* **YOUR GOAL**
All that should be output is the block of lines below from the line with "Prior Instruction I-1351" to the line with "over_groups(dve, step)", both included, exactly as written.

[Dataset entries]

- Opening Delimiter -

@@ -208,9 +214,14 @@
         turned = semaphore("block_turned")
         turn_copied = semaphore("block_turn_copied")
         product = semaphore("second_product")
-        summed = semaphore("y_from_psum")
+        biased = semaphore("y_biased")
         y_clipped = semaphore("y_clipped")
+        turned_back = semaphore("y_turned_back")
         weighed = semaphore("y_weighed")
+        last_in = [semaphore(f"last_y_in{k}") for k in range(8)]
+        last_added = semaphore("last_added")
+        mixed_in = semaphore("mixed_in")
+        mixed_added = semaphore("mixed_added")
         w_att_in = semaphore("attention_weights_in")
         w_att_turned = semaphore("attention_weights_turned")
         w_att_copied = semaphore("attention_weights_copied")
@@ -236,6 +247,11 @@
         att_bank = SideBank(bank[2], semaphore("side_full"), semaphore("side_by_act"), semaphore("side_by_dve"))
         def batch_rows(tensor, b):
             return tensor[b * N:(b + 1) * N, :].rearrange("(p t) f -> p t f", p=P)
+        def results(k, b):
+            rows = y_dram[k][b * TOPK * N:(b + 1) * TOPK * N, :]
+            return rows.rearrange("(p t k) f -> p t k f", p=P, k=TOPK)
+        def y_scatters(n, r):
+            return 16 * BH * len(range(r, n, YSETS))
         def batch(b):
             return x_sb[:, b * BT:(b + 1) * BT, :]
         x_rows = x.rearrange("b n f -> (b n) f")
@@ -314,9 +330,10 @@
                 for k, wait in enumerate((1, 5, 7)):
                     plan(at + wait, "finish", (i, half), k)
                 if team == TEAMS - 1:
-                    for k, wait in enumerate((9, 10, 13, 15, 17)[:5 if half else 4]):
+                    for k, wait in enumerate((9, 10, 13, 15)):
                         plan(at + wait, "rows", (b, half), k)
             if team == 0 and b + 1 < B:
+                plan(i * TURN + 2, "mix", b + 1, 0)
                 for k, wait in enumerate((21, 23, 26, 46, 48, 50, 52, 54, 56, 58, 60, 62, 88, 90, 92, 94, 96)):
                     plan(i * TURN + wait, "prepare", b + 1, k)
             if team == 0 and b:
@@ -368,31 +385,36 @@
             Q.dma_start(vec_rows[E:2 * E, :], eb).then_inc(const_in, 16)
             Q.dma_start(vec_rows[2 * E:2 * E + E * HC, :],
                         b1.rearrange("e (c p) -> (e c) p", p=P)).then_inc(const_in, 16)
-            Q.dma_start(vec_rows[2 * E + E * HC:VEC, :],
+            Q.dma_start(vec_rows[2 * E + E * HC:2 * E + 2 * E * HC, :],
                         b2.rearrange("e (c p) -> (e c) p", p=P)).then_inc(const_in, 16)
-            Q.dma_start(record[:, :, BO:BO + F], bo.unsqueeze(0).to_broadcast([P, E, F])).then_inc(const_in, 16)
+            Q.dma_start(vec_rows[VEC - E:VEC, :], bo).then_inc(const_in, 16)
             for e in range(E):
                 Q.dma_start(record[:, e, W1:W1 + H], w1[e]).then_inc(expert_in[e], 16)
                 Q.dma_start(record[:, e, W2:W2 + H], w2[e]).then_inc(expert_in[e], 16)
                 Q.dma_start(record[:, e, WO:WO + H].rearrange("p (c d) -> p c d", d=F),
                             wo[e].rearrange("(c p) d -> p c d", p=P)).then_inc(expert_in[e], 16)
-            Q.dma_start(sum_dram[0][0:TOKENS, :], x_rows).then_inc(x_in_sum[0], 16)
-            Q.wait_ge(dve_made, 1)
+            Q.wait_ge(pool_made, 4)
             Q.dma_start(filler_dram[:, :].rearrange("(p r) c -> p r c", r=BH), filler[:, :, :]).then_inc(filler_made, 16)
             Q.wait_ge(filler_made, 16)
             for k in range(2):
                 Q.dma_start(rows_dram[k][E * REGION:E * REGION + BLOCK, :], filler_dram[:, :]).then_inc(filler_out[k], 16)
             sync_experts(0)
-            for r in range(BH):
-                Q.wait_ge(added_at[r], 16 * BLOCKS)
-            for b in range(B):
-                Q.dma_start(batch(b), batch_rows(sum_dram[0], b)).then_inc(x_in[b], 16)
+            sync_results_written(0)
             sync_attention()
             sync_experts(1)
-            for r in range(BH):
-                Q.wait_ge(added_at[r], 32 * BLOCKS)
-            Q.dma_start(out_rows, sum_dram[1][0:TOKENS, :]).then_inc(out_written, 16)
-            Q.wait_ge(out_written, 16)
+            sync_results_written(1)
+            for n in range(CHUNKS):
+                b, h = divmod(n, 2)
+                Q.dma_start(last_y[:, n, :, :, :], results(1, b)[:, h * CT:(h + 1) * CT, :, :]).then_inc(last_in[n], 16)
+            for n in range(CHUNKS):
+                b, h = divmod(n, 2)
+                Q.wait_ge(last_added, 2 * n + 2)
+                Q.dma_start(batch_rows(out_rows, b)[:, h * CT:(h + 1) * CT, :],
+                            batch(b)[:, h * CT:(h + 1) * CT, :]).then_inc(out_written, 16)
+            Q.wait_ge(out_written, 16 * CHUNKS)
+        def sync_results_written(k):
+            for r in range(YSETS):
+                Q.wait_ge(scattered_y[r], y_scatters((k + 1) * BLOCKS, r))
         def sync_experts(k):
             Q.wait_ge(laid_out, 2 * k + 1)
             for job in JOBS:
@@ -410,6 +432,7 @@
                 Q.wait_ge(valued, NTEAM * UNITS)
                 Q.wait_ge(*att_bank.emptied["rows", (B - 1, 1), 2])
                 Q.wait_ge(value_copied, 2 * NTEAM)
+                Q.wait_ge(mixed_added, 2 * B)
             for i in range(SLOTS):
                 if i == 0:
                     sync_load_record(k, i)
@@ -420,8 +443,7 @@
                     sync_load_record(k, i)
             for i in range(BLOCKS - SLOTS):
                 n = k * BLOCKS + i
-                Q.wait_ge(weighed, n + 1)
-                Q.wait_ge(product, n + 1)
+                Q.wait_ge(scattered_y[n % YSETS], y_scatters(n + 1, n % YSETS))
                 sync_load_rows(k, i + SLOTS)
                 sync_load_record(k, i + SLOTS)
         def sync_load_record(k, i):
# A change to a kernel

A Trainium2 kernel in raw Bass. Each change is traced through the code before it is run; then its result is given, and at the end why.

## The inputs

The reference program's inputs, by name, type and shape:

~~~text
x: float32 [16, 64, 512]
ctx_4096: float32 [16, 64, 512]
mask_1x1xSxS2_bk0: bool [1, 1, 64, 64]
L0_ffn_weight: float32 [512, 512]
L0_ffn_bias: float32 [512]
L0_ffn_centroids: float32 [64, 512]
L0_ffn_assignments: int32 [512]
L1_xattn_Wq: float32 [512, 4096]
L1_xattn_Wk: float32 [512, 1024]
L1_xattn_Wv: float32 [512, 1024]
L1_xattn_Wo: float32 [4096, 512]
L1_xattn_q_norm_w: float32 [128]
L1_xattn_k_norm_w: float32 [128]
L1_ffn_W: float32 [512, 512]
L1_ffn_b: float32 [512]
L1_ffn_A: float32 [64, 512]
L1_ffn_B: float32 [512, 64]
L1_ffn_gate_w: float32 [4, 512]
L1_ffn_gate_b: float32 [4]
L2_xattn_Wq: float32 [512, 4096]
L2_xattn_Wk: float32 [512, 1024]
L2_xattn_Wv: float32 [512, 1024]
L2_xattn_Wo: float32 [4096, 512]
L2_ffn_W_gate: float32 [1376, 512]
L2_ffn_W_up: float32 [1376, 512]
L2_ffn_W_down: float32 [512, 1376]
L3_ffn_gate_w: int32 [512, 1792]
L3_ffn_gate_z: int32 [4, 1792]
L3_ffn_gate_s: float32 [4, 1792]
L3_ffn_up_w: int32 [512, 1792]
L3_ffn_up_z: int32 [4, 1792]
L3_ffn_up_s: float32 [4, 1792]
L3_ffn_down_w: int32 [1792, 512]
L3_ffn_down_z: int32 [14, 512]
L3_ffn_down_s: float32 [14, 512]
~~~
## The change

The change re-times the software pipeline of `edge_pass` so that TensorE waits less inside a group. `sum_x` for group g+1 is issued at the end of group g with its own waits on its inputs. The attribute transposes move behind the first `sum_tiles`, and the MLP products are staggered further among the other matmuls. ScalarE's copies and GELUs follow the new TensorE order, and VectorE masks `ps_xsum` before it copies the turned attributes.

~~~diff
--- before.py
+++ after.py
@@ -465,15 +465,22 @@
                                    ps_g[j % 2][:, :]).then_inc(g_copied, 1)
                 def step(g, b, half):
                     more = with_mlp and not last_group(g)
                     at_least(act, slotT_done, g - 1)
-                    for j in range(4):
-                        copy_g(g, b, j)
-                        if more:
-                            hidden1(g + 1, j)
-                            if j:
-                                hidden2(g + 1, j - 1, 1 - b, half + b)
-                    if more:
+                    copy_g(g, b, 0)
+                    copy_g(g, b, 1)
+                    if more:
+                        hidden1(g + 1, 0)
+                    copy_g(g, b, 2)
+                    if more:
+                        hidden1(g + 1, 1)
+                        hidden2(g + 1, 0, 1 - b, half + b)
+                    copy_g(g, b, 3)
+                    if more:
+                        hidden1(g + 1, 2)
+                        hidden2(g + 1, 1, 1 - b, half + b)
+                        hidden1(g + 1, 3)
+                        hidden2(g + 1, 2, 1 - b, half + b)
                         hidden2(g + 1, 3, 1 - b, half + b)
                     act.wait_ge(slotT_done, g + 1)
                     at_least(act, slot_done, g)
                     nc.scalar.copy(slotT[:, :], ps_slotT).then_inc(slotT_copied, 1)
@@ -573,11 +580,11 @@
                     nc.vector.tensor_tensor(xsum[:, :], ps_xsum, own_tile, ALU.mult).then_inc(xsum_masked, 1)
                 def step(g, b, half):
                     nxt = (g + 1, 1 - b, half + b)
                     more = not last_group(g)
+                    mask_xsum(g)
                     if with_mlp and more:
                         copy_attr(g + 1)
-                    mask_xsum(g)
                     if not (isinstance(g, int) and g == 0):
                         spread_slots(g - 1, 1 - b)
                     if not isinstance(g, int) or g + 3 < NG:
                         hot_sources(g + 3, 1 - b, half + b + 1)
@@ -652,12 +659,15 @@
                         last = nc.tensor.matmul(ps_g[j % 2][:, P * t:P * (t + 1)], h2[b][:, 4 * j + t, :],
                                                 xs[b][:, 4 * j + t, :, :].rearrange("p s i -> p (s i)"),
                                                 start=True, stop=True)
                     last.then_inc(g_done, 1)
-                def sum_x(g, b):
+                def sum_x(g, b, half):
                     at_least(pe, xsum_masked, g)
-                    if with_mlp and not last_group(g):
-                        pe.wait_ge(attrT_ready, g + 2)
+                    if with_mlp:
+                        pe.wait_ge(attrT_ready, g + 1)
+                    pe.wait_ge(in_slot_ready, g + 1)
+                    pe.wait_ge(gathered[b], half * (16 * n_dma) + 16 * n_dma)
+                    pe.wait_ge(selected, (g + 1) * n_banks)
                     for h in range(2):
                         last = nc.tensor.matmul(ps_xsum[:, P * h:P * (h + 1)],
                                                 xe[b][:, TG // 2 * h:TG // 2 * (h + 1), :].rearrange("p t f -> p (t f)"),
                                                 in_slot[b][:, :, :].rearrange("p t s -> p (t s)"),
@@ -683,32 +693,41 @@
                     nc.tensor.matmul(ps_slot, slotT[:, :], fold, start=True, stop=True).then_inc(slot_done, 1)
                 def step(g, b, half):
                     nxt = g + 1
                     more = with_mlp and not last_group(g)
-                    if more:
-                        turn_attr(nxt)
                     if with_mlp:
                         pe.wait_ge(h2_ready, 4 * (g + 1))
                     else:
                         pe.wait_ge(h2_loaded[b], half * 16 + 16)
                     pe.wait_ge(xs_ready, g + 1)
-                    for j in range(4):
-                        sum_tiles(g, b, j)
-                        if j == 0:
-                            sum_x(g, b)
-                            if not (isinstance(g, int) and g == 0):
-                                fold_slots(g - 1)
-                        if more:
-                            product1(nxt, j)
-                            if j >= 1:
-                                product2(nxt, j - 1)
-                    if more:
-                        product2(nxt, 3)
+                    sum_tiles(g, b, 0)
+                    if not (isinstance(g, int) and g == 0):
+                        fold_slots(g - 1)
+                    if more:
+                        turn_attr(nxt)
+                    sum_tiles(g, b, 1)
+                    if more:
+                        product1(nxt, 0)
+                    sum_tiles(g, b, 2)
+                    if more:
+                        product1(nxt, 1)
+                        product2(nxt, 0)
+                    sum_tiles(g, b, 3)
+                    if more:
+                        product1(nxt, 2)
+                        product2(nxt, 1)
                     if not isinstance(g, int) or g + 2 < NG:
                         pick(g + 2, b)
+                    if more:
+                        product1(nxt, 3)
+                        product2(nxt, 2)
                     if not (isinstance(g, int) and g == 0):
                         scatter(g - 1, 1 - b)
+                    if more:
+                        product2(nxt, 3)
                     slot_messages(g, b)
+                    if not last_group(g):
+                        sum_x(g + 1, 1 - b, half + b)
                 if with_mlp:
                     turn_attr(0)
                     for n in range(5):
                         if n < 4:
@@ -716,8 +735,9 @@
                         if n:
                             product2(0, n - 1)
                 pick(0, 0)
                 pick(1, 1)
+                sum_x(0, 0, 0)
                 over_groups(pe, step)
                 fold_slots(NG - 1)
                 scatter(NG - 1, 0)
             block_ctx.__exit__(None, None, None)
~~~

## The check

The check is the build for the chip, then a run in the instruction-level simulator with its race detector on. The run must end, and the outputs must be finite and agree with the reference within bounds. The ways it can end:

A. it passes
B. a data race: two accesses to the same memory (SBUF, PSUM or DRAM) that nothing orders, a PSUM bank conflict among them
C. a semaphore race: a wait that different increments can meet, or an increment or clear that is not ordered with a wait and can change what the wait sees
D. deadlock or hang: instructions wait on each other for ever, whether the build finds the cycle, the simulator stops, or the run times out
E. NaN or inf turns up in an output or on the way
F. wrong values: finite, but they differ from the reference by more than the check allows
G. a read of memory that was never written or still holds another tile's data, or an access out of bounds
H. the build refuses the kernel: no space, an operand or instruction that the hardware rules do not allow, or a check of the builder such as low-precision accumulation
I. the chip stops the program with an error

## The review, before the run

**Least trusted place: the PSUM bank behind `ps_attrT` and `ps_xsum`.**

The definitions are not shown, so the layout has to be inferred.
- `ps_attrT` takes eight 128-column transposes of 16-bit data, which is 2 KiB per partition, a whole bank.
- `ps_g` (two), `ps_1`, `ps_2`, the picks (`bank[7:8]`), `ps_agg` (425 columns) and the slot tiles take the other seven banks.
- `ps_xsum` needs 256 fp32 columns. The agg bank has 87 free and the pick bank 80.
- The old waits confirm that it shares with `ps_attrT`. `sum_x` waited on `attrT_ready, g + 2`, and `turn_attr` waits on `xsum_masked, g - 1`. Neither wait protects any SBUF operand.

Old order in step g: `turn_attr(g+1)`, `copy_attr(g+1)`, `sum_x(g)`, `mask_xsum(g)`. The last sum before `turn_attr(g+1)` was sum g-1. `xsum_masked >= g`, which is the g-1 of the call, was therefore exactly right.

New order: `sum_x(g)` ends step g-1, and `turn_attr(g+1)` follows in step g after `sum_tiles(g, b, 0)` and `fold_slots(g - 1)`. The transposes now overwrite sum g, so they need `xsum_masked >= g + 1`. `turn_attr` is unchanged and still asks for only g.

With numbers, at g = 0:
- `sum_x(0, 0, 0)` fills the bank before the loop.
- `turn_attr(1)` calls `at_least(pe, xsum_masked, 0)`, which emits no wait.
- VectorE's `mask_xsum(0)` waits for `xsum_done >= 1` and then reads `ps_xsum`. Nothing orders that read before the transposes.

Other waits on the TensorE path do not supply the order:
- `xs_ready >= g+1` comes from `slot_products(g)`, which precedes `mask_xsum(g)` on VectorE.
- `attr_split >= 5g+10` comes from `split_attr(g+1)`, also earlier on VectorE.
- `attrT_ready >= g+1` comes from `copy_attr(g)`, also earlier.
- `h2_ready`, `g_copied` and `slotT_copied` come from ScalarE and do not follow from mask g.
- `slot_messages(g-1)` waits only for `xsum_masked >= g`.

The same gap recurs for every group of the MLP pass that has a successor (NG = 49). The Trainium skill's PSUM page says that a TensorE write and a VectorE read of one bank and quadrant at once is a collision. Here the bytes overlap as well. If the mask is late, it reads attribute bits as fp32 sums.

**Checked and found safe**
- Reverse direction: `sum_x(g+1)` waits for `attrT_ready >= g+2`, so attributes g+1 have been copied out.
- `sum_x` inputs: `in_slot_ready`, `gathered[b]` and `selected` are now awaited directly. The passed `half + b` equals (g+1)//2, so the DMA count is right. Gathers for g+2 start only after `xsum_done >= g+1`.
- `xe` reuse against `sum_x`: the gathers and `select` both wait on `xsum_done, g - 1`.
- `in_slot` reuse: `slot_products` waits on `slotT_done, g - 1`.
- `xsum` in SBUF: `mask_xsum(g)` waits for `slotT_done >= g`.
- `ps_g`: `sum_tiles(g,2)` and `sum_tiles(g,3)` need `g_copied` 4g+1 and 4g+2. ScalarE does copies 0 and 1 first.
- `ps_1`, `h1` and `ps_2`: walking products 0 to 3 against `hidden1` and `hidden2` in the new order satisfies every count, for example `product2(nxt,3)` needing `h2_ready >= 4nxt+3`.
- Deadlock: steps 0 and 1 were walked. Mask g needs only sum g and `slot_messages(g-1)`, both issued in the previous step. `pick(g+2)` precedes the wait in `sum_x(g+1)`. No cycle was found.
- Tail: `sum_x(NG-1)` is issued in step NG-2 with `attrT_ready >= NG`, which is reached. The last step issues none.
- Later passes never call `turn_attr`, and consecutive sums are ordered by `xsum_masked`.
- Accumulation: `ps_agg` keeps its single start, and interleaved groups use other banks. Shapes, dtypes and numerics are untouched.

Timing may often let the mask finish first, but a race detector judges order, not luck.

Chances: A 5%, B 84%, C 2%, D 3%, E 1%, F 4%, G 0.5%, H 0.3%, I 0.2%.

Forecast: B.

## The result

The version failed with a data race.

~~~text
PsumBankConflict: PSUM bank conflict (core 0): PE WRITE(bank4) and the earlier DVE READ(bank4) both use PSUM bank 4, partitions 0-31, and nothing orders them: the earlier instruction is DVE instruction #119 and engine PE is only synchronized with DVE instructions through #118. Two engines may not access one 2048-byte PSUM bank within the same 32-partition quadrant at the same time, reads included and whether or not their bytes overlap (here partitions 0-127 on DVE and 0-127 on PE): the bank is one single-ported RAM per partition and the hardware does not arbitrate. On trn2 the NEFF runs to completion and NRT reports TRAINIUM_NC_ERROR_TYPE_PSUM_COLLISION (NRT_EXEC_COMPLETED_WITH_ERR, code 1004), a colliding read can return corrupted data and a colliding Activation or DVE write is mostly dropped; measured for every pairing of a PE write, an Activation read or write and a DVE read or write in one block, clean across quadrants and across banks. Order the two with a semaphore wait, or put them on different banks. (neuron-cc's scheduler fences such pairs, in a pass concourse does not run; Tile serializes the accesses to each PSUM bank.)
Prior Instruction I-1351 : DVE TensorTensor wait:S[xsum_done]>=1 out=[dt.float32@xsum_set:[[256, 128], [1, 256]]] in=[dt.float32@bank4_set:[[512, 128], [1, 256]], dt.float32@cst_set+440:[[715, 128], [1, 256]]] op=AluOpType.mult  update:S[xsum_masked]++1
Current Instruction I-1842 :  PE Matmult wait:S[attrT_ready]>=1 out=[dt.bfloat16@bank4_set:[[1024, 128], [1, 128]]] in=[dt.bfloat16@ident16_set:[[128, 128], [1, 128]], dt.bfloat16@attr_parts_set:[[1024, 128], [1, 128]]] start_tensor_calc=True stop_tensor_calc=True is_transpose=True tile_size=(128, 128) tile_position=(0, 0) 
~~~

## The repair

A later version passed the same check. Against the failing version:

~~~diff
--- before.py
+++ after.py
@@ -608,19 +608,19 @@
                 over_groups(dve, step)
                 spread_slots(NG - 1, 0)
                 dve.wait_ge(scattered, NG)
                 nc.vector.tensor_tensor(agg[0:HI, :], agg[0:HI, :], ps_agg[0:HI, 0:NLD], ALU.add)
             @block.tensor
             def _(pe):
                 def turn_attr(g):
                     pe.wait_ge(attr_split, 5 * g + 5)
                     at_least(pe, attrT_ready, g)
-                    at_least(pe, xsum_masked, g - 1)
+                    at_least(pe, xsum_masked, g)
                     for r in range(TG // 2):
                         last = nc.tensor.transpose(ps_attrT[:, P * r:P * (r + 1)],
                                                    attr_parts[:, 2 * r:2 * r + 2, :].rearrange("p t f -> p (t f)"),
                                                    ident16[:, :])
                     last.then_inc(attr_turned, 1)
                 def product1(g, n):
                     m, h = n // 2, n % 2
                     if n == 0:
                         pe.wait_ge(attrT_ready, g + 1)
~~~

- Closing Delimiter -

* **YOUR RESPONSE**
Prior Instruction I-1351 : DVE TensorTensor wait:S[xsum_done]>=1 out=[dt.float32@xsum_set:[[256, 128], [1, 256]]] in=[dt.float32@bank4_set:[[512, 128], [1, 256]], dt.float32@cst_set+440:[[715, 128], [1, 256]]] op=AluOpType.mult  update:S[xsum_masked]++1
Current Instruction I-1842 :  PE Matmult wait:S[attrT_ready]>=1 out=[dt.bfloat16@bank4_set:[[1024, 128], [1, 128]]] in=[dt.bfloat16@ident16_set:[[128, 128], [1, 128]], dt.bfloat16@attr_parts_set:[[1024, 128], [1, 128]]] start_tensor_calc=True stop_tensor_calc=True is_transpose=True tile_size=(128, 128) tile_position=(0, 0) 
~~~

## The repair

A later version passed the same check. Against the failing version:

~~~diff
--- before.py
+++ after.py
@@ -608,19 +608,19 @@
                 over_groups(dve, step)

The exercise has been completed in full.